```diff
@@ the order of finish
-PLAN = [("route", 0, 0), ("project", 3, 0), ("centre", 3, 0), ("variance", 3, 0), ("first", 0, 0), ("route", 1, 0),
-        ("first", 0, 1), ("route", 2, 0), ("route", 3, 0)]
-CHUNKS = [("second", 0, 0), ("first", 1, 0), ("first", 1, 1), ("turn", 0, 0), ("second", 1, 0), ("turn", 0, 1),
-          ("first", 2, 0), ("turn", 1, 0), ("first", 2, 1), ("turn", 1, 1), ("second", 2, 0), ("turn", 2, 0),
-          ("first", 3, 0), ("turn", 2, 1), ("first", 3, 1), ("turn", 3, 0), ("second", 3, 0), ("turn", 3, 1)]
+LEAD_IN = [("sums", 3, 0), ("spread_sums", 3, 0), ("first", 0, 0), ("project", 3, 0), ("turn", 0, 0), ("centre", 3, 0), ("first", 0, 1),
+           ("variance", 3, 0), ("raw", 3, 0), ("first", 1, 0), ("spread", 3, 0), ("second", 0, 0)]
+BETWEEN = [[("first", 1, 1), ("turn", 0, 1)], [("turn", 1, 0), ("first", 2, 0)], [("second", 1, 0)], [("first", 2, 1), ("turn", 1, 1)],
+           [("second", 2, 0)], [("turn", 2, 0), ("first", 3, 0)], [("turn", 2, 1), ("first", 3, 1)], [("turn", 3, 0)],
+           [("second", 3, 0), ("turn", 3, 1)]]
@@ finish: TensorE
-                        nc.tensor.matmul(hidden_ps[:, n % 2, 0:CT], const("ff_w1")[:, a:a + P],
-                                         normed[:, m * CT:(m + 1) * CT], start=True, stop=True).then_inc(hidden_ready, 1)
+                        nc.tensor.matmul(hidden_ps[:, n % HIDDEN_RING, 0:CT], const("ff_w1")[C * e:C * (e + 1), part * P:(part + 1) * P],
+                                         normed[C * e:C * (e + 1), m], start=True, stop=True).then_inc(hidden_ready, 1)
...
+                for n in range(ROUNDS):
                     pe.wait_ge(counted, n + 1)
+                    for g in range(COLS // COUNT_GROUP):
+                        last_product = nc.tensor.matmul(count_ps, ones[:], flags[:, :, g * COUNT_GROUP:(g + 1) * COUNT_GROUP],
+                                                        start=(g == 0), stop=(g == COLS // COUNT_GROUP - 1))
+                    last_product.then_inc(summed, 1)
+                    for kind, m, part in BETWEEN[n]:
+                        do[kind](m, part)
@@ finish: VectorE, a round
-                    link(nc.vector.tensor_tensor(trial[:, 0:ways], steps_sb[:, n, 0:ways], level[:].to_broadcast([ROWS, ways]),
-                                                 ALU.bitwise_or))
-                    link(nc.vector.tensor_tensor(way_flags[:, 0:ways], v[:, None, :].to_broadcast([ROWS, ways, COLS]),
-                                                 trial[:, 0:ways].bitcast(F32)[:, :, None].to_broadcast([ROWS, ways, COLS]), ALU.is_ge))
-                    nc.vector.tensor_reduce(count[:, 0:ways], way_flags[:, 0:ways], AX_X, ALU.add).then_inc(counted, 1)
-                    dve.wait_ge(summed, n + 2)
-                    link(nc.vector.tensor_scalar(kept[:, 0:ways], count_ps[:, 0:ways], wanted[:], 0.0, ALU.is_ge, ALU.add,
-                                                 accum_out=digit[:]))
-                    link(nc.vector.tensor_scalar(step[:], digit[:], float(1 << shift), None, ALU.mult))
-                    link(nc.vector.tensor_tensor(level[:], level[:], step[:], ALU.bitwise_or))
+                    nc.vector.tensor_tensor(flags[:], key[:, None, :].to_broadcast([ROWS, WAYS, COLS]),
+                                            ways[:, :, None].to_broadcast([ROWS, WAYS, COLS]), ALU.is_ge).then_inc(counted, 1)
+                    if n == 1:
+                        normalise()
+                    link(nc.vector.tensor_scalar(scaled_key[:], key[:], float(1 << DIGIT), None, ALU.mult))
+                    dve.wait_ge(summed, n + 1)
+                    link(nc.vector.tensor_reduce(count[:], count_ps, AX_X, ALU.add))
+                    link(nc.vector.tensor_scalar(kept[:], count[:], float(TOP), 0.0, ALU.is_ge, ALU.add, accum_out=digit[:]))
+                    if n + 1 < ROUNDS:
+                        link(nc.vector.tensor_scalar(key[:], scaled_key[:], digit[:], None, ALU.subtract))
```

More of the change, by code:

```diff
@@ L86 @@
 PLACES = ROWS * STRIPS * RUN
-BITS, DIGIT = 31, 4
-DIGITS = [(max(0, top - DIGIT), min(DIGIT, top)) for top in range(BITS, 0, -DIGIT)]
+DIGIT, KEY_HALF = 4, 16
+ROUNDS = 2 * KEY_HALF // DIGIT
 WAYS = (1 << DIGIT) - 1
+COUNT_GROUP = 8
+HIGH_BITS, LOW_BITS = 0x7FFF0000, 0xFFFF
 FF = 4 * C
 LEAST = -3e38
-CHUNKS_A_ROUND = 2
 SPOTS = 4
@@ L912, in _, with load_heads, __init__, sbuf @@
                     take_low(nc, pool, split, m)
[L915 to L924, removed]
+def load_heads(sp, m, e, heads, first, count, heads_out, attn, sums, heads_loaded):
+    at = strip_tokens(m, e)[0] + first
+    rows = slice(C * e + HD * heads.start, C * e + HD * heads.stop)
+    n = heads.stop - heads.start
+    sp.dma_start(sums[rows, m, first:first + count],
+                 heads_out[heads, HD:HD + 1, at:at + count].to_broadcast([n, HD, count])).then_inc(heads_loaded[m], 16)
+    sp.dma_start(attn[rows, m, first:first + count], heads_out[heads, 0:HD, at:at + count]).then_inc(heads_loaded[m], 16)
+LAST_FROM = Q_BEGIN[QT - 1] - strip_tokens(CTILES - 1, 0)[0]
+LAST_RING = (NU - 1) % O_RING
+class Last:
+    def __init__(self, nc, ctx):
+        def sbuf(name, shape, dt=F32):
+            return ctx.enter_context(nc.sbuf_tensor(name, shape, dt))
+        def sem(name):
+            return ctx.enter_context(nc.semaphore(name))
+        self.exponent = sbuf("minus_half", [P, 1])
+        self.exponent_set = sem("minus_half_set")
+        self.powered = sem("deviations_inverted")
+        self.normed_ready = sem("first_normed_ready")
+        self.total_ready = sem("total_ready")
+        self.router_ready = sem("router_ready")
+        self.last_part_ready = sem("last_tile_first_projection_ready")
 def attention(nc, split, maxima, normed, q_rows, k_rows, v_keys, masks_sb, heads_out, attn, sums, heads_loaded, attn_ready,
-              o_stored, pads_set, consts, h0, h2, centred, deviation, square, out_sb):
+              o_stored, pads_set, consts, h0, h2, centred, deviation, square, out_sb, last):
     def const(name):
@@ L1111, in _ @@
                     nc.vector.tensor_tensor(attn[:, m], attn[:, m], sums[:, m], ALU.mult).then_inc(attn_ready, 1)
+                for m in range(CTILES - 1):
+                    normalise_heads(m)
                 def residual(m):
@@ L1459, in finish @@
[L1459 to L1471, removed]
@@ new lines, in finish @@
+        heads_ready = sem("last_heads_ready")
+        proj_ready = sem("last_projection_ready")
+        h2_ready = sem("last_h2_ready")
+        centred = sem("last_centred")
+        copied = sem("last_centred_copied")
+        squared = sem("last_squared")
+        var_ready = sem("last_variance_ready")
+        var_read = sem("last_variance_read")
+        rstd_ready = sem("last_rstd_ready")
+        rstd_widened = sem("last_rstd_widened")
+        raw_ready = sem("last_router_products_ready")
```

◇ ◇ ◇ ◇ ◇

### PROBLEM DETAILS
Copy out every line of the data in which the word "attn" is found.

### SOLUTION
+def load_heads(sp, m, e, heads, first, count, heads_out, attn, sums, heads_loaded):
+    sp.dma_start(attn[rows, m, first:first + count], heads_out[heads, 0:HD, at:at + count]).then_inc(heads_loaded[m], 16)
 def attention(nc, split, maxima, normed, q_rows, k_rows, v_keys, masks_sb, heads_out, attn, sums, heads_loaded, attn_ready,
                     nc.vector.tensor_tensor(attn[:, m], attn[:, m], sums[:, m], ALU.mult).then_inc(attn_ready, 1)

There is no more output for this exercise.